Wool in Dorset has hit the headlines after PETA asked the village to change its name to 'Vegan Wool'. According to the animal rights organisation's website, the new name 'would raise awareness of the many animal and Earth-friendly vegan alternatives to wool available today'.
A member of the Wool Parish Council, who will discuss the idea next week, said the request had 'caused quite a stir in the village', The Telegraph reports. Residents are now concerned about the future of other locations, including Ham and Cheddar Gorge. But Wool isn't the only village to face controversy over its name in recent years. Here are a few other places that have sparked debate.
Varteg or Farteg
In 2013, a consultation was held over 22 Welsh place names in the borough of Torfaen. This led to proposals to change the name of Varteg to Y Farteg because there is no letter V in the Welsh alphabet. However, it faced opposition from locals who feared the new name would be ridiculed. 'People who are not Welsh speakers will see that as "Why Fart Egg". People there have just had enough,' councillor Giles Davies said, the BBC reported at the time.

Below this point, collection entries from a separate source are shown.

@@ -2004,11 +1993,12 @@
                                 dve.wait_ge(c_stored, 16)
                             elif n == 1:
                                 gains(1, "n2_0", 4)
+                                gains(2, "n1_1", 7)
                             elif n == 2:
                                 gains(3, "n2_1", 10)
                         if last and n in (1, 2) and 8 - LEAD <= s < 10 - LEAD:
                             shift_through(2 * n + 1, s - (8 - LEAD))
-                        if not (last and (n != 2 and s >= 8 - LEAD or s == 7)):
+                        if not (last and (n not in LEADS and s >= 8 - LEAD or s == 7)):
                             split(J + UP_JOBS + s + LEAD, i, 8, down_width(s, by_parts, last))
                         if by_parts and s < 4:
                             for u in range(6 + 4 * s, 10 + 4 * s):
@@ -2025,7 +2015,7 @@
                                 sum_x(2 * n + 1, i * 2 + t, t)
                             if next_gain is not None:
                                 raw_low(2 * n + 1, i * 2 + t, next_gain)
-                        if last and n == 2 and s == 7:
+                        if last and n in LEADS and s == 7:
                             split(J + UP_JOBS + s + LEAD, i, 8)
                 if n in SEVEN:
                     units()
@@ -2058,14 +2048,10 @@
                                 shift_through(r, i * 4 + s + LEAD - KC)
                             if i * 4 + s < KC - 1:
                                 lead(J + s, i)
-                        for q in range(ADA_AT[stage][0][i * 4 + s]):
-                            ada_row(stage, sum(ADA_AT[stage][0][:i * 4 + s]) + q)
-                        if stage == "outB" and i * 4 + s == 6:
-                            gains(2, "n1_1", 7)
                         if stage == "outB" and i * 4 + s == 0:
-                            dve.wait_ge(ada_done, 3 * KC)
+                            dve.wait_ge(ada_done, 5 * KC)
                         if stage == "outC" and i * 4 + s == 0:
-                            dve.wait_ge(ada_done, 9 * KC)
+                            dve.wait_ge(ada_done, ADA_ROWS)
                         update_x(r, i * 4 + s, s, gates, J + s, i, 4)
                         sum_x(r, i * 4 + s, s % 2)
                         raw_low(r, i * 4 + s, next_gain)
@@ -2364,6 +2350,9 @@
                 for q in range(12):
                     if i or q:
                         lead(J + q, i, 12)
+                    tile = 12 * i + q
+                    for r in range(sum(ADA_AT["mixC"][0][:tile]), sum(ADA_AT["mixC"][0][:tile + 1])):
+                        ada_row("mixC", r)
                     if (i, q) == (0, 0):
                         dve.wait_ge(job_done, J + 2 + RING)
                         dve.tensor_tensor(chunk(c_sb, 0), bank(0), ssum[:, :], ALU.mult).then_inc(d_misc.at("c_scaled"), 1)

Newton goes back to its roots
Newton in Cambridgeshire was given the go ahead to change its name back to Newton-in-the-Isle after application was made by parish councillors in 2016, a local newspaper reported. Residents backed the proposal as they said it would help to differentiate the village from the other 42 Newtons around the country. Newton-in-the-Isle was the name given to the village when it was formed 600 years ago, a councillor explained.

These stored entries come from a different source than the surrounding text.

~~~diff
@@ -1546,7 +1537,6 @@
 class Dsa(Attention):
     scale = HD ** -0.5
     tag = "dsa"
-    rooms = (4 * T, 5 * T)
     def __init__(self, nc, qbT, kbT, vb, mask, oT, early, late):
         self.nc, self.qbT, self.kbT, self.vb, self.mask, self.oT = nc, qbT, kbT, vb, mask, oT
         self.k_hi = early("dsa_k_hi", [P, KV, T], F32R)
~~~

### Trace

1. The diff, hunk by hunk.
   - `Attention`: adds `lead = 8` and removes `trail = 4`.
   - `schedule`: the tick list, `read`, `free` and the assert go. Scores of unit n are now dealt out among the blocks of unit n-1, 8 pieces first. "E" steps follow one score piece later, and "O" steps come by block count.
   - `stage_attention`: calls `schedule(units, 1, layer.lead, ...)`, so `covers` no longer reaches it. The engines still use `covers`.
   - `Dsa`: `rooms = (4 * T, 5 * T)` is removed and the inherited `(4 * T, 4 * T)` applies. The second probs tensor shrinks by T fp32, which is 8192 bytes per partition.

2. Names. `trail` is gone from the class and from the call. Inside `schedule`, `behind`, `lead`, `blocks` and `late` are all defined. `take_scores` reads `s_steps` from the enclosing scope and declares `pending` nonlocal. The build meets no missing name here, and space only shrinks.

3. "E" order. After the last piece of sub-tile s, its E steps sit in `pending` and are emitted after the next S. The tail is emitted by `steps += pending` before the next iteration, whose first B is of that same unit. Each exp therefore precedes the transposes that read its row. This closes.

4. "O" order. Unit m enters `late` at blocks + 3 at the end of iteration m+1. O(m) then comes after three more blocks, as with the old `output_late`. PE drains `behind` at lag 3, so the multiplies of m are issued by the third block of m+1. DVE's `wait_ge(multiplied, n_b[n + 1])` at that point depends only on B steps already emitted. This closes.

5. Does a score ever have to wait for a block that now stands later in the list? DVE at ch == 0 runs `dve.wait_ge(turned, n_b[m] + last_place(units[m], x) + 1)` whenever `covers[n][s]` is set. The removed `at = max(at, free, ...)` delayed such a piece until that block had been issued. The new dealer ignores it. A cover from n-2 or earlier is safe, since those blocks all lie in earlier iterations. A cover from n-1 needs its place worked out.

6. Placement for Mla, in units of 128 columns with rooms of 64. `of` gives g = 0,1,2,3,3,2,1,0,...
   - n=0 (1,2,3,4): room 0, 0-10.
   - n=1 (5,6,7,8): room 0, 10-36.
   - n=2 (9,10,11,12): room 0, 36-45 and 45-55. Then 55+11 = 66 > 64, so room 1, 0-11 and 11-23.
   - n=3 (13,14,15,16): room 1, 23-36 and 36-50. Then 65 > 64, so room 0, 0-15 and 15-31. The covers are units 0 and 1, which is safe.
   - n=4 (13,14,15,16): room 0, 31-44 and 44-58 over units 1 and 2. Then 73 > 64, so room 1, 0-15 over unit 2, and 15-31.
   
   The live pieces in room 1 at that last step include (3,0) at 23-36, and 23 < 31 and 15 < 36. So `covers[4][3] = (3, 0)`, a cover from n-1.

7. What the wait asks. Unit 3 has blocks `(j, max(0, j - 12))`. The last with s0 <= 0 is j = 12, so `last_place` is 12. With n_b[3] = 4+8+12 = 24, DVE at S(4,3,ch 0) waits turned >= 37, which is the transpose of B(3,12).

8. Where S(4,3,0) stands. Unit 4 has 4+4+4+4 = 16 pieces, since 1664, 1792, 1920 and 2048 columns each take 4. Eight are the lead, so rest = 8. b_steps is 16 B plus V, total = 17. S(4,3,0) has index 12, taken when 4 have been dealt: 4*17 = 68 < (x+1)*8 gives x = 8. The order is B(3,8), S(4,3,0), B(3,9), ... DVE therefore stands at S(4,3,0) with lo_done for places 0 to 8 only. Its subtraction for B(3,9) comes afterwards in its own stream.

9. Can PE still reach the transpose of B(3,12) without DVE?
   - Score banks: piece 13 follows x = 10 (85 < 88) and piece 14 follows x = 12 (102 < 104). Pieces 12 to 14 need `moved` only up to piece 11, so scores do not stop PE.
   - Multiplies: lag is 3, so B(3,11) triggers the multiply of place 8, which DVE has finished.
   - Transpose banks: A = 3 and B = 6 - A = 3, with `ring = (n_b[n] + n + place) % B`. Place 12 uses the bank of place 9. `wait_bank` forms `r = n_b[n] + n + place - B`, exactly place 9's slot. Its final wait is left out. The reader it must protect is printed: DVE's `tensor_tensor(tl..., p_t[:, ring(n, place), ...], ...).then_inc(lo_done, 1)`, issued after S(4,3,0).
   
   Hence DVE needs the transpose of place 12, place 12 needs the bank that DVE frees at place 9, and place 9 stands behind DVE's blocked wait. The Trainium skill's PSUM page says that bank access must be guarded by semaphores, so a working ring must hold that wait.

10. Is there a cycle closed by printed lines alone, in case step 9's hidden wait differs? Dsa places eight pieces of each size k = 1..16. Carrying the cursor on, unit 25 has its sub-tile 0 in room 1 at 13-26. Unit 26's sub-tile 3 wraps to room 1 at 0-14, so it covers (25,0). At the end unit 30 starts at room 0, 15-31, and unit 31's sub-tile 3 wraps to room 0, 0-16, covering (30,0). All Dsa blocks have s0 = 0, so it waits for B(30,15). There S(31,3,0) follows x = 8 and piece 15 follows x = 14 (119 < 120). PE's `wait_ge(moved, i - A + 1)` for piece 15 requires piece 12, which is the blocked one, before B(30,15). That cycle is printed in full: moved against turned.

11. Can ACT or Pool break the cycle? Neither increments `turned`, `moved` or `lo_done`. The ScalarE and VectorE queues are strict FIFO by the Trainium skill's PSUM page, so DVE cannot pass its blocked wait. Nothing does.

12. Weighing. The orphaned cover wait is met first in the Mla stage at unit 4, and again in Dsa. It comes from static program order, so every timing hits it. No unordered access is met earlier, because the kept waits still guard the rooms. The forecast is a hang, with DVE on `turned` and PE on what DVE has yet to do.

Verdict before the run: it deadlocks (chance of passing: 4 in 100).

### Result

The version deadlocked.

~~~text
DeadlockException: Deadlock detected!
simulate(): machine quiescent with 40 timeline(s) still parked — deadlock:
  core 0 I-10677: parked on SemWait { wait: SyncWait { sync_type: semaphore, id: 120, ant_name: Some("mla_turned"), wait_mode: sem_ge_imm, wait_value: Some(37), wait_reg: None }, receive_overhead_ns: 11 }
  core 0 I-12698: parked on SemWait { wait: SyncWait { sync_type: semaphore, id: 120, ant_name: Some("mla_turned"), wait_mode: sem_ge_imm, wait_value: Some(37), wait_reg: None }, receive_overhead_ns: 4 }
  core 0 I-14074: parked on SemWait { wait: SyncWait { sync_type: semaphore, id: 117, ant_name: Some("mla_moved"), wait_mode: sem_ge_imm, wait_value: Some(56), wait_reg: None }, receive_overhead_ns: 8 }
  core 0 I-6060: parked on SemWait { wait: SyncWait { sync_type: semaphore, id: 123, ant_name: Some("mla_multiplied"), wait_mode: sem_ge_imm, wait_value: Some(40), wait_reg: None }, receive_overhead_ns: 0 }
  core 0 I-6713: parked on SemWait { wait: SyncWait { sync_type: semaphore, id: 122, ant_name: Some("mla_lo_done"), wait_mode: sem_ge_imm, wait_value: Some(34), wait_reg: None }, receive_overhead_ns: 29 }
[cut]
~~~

Trellech - the village with 20 spellings
This rural Welsh village in Monmouthshire hasn't changed its name, but the spelling of it does vary. According to the BBC, it has up to 20 historical spellings, with four in use on road signs today. They read Trelech with one 'l', Trelleck with a 'ck', plus the spellings in English and Welsh - Trellech and Tryleg. One resident commented: "We sign off our letters with whatever spelling we want. It's fun."

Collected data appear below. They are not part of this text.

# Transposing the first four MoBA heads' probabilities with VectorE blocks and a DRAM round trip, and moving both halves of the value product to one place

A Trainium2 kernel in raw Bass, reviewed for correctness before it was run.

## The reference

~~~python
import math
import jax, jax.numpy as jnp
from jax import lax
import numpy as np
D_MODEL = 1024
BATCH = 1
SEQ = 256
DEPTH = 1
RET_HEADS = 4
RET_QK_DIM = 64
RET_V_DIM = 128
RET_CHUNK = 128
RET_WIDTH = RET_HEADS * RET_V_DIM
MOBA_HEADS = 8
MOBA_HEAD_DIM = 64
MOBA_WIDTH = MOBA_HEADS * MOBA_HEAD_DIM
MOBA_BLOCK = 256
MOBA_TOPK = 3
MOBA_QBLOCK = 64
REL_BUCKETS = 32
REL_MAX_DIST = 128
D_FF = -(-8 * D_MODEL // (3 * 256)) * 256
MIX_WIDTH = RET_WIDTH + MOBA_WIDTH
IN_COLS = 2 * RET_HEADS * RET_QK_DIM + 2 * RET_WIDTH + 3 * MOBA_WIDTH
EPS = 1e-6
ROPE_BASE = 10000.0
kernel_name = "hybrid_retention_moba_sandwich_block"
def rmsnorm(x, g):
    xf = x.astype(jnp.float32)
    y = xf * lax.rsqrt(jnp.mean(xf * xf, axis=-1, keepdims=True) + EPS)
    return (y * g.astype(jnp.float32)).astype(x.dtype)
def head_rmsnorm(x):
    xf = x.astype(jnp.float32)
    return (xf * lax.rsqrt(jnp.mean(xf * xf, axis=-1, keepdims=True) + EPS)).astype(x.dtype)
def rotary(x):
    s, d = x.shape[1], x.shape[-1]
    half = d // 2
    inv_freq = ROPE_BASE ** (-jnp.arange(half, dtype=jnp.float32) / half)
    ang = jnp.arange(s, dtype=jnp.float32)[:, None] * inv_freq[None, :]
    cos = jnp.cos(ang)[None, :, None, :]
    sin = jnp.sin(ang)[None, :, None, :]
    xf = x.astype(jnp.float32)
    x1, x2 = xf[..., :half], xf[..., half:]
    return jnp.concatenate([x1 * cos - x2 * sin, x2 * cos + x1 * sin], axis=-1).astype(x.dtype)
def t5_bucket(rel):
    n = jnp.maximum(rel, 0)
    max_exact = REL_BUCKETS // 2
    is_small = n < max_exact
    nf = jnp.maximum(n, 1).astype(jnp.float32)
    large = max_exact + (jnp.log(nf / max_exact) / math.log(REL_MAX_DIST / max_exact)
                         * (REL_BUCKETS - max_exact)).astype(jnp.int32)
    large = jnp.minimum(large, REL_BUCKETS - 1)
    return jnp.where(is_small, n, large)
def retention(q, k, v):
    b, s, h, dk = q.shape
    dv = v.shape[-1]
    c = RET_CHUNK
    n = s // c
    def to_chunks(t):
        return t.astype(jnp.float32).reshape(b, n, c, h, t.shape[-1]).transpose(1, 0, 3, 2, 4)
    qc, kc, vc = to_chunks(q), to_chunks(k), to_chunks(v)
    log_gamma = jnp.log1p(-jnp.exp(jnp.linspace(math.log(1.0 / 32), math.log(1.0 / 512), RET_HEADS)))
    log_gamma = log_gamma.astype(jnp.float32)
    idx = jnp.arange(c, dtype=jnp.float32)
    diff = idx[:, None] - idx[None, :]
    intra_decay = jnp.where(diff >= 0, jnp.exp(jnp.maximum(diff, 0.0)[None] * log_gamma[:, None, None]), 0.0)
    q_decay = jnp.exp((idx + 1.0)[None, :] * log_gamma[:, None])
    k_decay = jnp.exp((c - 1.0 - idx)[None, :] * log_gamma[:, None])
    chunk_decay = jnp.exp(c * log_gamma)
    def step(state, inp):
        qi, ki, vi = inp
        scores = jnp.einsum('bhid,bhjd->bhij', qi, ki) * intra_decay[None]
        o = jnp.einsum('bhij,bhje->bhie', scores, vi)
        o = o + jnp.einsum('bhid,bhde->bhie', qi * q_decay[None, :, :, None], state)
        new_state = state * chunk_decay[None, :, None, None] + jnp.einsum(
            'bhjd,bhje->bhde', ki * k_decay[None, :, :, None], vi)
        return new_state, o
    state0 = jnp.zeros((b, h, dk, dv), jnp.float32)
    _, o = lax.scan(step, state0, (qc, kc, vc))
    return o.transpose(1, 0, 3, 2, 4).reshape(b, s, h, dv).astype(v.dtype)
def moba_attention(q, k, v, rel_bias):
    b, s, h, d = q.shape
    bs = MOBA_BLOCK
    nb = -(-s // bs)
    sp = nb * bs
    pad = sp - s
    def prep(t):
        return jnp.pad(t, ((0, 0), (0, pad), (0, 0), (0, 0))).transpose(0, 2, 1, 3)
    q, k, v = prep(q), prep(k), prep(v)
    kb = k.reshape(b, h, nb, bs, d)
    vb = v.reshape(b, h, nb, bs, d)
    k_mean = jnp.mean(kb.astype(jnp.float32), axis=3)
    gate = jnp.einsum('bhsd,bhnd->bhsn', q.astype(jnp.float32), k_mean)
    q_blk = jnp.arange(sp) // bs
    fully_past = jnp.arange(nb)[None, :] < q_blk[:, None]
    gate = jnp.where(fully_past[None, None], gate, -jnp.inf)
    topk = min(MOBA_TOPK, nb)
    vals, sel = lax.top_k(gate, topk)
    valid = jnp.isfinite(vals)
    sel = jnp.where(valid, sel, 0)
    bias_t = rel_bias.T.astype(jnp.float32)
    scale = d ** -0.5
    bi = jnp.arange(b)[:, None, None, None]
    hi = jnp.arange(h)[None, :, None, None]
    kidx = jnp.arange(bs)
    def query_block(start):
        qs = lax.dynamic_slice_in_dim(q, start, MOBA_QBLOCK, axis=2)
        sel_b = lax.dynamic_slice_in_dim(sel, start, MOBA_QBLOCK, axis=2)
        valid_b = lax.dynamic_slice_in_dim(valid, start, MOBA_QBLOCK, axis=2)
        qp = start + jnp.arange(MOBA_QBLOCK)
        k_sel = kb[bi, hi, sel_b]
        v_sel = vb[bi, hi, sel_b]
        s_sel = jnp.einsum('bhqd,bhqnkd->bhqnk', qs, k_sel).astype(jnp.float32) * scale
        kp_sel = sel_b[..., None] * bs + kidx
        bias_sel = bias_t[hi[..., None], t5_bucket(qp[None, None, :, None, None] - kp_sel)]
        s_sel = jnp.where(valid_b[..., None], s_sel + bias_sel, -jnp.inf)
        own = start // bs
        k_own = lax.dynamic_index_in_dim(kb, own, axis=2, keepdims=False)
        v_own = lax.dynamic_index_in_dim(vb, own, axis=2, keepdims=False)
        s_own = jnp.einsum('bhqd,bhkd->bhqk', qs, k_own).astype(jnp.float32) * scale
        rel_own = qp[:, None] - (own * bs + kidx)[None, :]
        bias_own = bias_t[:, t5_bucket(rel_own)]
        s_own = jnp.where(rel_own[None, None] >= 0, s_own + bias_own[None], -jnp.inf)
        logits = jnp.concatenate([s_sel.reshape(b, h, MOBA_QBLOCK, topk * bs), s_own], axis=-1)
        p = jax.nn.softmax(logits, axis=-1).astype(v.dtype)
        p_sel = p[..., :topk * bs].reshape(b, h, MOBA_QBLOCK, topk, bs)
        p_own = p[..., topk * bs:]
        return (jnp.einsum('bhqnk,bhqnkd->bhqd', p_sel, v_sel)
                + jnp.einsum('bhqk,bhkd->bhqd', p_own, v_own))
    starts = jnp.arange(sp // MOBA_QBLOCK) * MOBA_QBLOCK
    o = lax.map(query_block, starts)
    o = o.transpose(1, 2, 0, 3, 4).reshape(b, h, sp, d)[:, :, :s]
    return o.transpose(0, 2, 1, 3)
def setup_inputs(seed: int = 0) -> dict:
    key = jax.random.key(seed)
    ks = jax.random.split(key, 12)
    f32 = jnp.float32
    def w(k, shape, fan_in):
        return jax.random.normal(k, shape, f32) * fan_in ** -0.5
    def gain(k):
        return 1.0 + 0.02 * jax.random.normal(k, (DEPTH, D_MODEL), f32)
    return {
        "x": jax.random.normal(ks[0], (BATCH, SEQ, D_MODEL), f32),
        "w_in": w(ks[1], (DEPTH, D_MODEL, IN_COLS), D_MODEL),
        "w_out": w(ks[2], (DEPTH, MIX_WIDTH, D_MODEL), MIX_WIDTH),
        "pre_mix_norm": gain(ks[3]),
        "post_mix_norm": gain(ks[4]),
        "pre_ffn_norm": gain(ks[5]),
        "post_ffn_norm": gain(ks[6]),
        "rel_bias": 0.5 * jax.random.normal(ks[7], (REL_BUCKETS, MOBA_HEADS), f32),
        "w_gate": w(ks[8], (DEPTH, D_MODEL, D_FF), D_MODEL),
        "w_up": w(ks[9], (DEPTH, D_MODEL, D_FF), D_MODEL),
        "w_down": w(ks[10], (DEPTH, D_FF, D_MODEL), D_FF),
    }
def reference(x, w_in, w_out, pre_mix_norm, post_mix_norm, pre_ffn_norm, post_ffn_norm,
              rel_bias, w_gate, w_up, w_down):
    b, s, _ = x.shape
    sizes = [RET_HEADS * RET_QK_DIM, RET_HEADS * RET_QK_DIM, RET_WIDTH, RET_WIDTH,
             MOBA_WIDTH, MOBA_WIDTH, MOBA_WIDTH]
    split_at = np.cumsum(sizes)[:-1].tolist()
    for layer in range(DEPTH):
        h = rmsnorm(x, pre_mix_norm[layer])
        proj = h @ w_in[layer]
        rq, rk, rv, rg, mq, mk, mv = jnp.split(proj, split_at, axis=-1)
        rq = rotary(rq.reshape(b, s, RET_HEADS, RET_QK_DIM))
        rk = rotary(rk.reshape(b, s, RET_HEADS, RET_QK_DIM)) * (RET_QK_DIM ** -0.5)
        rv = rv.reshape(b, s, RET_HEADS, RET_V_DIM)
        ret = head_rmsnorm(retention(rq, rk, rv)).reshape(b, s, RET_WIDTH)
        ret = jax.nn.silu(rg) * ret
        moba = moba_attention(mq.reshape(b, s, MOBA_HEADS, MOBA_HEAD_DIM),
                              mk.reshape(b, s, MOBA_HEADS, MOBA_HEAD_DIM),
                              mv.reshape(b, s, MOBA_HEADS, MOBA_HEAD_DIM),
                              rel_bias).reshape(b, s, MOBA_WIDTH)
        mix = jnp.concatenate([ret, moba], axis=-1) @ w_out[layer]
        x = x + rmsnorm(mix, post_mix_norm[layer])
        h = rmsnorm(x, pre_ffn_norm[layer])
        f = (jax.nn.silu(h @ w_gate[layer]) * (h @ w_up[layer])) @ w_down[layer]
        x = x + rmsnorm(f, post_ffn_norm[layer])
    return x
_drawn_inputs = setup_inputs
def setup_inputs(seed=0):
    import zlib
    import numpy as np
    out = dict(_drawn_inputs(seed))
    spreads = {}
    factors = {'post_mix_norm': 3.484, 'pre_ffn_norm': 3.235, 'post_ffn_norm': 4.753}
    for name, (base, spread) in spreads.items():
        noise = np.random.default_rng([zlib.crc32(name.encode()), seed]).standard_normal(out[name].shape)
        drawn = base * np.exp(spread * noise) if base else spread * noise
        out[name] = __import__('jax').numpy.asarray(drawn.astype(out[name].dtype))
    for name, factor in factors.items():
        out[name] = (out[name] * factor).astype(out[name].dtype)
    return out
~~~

Bletchington or Bletchingdon
This Oxfordshire village is signposted Bletchington at one side and Bletchingdon on the other. Even the parish council admits that it's 'easy to get confused'.
The council's website explains: 'Don means on a hill, Ton means village. It's been a centuries old argument. But then it has also been Bletchingham and Bletchinghampton. As far as officialdom goes it is Bletchingdon. To most locals it is simply "Bletch" which just means our village!'
Back in 2004, people in a remote Welsh village renamed the spot in a protest against a nearby wind farm. Llanfynydd was temporarily named Llanhyfryddawelllehynafolybarcudprindanfygythiadtrienusyrhafnauole, which was said to mean: "a quiet beautiful village, a historic place with rare kite under threat from wretched blades". Surprisingly, the new name didn't last.
Over in Anglesey, a fishing village welcomes thousands of visitors every year off the back of its 58-character-long place name. Llanfairpwllgwyngyllgogerychwyrndrobwllllantysiliogogogoch boasts the biggest full name in Britain - and the longest railway sign. To put pronunciation worries aside, it's known as Llanfair PG by locals.
Staines changes its image
In 2012, the Surrey town officially changed its name to Staines-upon-Thames in an attempt to change its image. Councillors welcomed the news, saying it would help to attract new business, but the town's football club described the move as 'pretentious', the BBC noted at the time.